Set down every record once more, exactly as given.
Top of Dataset records
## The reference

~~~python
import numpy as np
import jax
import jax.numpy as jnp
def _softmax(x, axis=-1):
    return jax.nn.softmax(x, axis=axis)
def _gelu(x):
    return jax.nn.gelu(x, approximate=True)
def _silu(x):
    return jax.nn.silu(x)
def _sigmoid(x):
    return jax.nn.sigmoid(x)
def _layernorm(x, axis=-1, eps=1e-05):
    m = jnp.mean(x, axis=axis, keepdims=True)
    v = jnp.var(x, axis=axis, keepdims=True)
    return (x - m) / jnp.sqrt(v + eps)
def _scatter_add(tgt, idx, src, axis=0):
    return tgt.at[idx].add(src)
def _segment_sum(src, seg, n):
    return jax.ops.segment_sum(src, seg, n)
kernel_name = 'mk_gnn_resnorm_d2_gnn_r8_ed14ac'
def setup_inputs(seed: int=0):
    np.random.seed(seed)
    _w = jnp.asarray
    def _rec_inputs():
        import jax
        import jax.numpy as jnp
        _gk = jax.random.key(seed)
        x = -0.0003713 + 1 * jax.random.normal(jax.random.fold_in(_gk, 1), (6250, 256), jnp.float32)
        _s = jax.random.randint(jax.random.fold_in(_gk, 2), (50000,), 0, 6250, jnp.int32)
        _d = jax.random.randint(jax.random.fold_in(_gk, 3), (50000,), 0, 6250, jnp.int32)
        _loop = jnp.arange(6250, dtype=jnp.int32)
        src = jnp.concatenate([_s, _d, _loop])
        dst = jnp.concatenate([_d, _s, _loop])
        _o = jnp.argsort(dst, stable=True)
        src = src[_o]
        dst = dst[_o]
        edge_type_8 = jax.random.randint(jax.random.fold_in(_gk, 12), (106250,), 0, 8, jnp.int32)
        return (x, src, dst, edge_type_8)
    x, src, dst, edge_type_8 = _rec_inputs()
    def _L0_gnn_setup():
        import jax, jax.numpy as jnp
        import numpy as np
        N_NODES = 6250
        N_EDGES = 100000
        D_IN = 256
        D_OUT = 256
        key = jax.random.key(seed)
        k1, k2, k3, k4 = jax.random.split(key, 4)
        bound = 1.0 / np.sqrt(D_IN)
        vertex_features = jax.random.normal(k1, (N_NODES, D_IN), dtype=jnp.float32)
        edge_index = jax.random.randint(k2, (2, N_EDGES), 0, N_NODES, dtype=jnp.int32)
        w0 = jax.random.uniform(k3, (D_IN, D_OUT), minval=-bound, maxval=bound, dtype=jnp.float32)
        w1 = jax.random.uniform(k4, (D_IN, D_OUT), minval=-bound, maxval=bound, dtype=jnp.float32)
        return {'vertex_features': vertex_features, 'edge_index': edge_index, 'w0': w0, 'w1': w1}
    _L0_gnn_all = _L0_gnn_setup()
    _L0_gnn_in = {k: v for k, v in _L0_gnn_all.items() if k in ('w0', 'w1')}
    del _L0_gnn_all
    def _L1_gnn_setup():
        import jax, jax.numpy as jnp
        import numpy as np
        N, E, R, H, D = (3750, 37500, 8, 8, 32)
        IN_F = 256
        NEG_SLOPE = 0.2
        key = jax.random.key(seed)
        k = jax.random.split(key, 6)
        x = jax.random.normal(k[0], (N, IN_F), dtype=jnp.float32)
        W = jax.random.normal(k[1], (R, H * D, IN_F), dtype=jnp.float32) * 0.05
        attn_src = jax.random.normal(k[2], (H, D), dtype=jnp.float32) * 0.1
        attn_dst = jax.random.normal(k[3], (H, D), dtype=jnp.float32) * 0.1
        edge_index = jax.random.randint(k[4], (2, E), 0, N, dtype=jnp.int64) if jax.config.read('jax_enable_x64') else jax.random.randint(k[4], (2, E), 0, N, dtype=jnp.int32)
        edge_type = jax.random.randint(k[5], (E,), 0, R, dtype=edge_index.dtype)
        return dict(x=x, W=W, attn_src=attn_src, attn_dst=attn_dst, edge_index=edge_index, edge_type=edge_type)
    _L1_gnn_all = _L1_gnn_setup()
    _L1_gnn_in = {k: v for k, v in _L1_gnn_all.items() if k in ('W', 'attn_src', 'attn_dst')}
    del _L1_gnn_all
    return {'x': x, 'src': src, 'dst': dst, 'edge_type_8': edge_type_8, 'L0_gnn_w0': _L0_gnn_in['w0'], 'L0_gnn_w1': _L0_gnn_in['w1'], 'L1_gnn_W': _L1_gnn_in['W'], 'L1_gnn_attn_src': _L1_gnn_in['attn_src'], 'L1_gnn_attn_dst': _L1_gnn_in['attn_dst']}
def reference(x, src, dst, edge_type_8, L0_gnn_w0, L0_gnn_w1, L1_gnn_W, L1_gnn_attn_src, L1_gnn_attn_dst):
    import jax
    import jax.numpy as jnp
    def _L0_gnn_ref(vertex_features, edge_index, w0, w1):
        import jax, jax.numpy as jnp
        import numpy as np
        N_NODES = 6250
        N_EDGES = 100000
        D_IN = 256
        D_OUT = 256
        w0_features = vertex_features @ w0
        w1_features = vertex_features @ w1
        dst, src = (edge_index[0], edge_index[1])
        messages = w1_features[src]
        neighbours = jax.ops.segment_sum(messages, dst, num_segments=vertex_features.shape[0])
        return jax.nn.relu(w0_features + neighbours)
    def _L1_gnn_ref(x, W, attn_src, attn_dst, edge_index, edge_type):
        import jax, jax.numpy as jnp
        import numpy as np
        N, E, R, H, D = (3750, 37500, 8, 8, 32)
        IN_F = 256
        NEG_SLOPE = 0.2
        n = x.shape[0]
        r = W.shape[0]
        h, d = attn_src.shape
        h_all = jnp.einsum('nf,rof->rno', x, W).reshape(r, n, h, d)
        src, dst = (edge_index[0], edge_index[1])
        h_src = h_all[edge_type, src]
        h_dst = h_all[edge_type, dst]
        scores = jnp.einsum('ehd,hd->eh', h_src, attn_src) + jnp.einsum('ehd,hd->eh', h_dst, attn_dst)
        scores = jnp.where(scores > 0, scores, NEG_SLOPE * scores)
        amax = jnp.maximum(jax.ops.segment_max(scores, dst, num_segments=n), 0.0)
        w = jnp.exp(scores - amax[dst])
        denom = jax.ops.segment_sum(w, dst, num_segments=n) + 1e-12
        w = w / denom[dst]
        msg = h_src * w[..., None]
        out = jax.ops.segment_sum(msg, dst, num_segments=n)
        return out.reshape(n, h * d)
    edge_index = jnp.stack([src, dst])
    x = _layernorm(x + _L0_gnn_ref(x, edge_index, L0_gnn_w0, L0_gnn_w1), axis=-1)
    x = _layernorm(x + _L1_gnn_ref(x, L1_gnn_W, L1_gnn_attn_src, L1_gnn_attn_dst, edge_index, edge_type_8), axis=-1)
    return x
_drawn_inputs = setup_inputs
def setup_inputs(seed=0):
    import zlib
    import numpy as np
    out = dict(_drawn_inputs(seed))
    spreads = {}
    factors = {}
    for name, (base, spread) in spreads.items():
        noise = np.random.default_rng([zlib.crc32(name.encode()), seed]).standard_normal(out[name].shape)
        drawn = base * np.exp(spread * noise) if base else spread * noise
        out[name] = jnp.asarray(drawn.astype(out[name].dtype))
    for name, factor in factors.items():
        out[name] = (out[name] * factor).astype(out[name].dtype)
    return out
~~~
Bottom of Dataset records
Worked solution:
## The reference

~~~python
import numpy as np
import jax
import jax.numpy as jnp
def _softmax(x, axis=-1):
    return jax.nn.softmax(x, axis=axis)
def _gelu(x):
    return jax.nn.gelu(x, approximate=True)
def _silu(x):
    return jax.nn.silu(x)
def _sigmoid(x):
    return jax.nn.sigmoid(x)
def _layernorm(x, axis=-1, eps=1e-05):
    m = jnp.mean(x, axis=axis, keepdims=True)
    v = jnp.var(x, axis=axis, keepdims=True)
    return (x - m) / jnp.sqrt(v + eps)
def _scatter_add(tgt, idx, src, axis=0):
    return tgt.at[idx].add(src)
def _segment_sum(src, seg, n):
    return jax.ops.segment_sum(src, seg, n)
kernel_name = 'mk_gnn_resnorm_d2_gnn_r8_ed14ac'
def setup_inputs(seed: int=0):
    np.random.seed(seed)
    _w = jnp.asarray
    def _rec_inputs():
        import jax
        import jax.numpy as jnp
        _gk = jax.random.key(seed)
        x = -0.0003713 + 1 * jax.random.normal(jax.random.fold_in(_gk, 1), (6250, 256), jnp.float32)
        _s = jax.random.randint(jax.random.fold_in(_gk, 2), (50000,), 0, 6250, jnp.int32)
        _d = jax.random.randint(jax.random.fold_in(_gk, 3), (50000,), 0, 6250, jnp.int32)
        _loop = jnp.arange(6250, dtype=jnp.int32)
        src = jnp.concatenate([_s, _d, _loop])
        dst = jnp.concatenate([_d, _s, _loop])
        _o = jnp.argsort(dst, stable=True)
        src = src[_o]
        dst = dst[_o]
        edge_type_8 = jax.random.randint(jax.random.fold_in(_gk, 12), (106250,), 0, 8, jnp.int32)
        return (x, src, dst, edge_type_8)
    x, src, dst, edge_type_8 = _rec_inputs()
    def _L0_gnn_setup():
        import jax, jax.numpy as jnp
        import numpy as np
        N_NODES = 6250
        N_EDGES = 100000
        D_IN = 256
        D_OUT = 256
        key = jax.random.key(seed)
        k1, k2, k3, k4 = jax.random.split(key, 4)
        bound = 1.0 / np.sqrt(D_IN)
        vertex_features = jax.random.normal(k1, (N_NODES, D_IN), dtype=jnp.float32)
        edge_index = jax.random.randint(k2, (2, N_EDGES), 0, N_NODES, dtype=jnp.int32)
        w0 = jax.random.uniform(k3, (D_IN, D_OUT), minval=-bound, maxval=bound, dtype=jnp.float32)
        w1 = jax.random.uniform(k4, (D_IN, D_OUT), minval=-bound, maxval=bound, dtype=jnp.float32)
        return {'vertex_features': vertex_features, 'edge_index': edge_index, 'w0': w0, 'w1': w1}
    _L0_gnn_all = _L0_gnn_setup()
    _L0_gnn_in = {k: v for k, v in _L0_gnn_all.items() if k in ('w0', 'w1')}
    del _L0_gnn_all
    def _L1_gnn_setup():
        import jax, jax.numpy as jnp
        import numpy as np
        N, E, R, H, D = (3750, 37500, 8, 8, 32)
        IN_F = 256
        NEG_SLOPE = 0.2
        key = jax.random.key(seed)
        k = jax.random.split(key, 6)
        x = jax.random.normal(k[0], (N, IN_F), dtype=jnp.float32)
        W = jax.random.normal(k[1], (R, H * D, IN_F), dtype=jnp.float32) * 0.05
        attn_src = jax.random.normal(k[2], (H, D), dtype=jnp.float32) * 0.1
        attn_dst = jax.random.normal(k[3], (H, D), dtype=jnp.float32) * 0.1
        edge_index = jax.random.randint(k[4], (2, E), 0, N, dtype=jnp.int64) if jax.config.read('jax_enable_x64') else jax.random.randint(k[4], (2, E), 0, N, dtype=jnp.int32)
        edge_type = jax.random.randint(k[5], (E,), 0, R, dtype=edge_index.dtype)
        return dict(x=x, W=W, attn_src=attn_src, attn_dst=attn_dst, edge_index=edge_index, edge_type=edge_type)
    _L1_gnn_all = _L1_gnn_setup()
    _L1_gnn_in = {k: v for k, v in _L1_gnn_all.items() if k in ('W', 'attn_src', 'attn_dst')}
    del _L1_gnn_all
    return {'x': x, 'src': src, 'dst': dst, 'edge_type_8': edge_type_8, 'L0_gnn_w0': _L0_gnn_in['w0'], 'L0_gnn_w1': _L0_gnn_in['w1'], 'L1_gnn_W': _L1_gnn_in['W'], 'L1_gnn_attn_src': _L1_gnn_in['attn_src'], 'L1_gnn_attn_dst': _L1_gnn_in['attn_dst']}
def reference(x, src, dst, edge_type_8, L0_gnn_w0, L0_gnn_w1, L1_gnn_W, L1_gnn_attn_src, L1_gnn_attn_dst):
    import jax
    import jax.numpy as jnp
    def _L0_gnn_ref(vertex_features, edge_index, w0, w1):
        import jax, jax.numpy as jnp
        import numpy as np
        N_NODES = 6250
        N_EDGES = 100000
        D_IN = 256
        D_OUT = 256
        w0_features = vertex_features @ w0
        w1_features = vertex_features @ w1
        dst, src = (edge_index[0], edge_index[1])
        messages = w1_features[src]
        neighbours = jax.ops.segment_sum(messages, dst, num_segments=vertex_features.shape[0])
        return jax.nn.relu(w0_features + neighbours)
    def _L1_gnn_ref(x, W, attn_src, attn_dst, edge_index, edge_type):
        import jax, jax.numpy as jnp
        import numpy as np
        N, E, R, H, D = (3750, 37500, 8, 8, 32)
        IN_F = 256
        NEG_SLOPE = 0.2
        n = x.shape[0]
        r = W.shape[0]
        h, d = attn_src.shape
        h_all = jnp.einsum('nf,rof->rno', x, W).reshape(r, n, h, d)
        src, dst = (edge_index[0], edge_index[1])
        h_src = h_all[edge_type, src]
        h_dst = h_all[edge_type, dst]
        scores = jnp.einsum('ehd,hd->eh', h_src, attn_src) + jnp.einsum('ehd,hd->eh', h_dst, attn_dst)
        scores = jnp.where(scores > 0, scores, NEG_SLOPE * scores)
        amax = jnp.maximum(jax.ops.segment_max(scores, dst, num_segments=n), 0.0)
        w = jnp.exp(scores - amax[dst])
        denom = jax.ops.segment_sum(w, dst, num_segments=n) + 1e-12
        w = w / denom[dst]
        msg = h_src * w[..., None]
        out = jax.ops.segment_sum(msg, dst, num_segments=n)
        return out.reshape(n, h * d)
    edge_index = jnp.stack([src, dst])
    x = _layernorm(x + _L0_gnn_ref(x, edge_index, L0_gnn_w0, L0_gnn_w1), axis=-1)
    x = _layernorm(x + _L1_gnn_ref(x, L1_gnn_W, L1_gnn_attn_src, L1_gnn_attn_dst, edge_index, edge_type_8), axis=-1)
    return x
_drawn_inputs = setup_inputs
def setup_inputs(seed=0):
    import zlib
    import numpy as np
    out = dict(_drawn_inputs(seed))
    spreads = {}
    factors = {}
    for name, (base, spread) in spreads.items():
        noise = np.random.default_rng([zlib.crc32(name.encode()), seed]).standard_normal(out[name].shape)
        drawn = base * np.exp(spread * noise) if base else spread * noise
        out[name] = jnp.asarray(drawn.astype(out[name].dtype))
    for name, factor in factors.items():
        out[name] = (out[name] * factor).astype(out[name].dtype)
    return out
~~~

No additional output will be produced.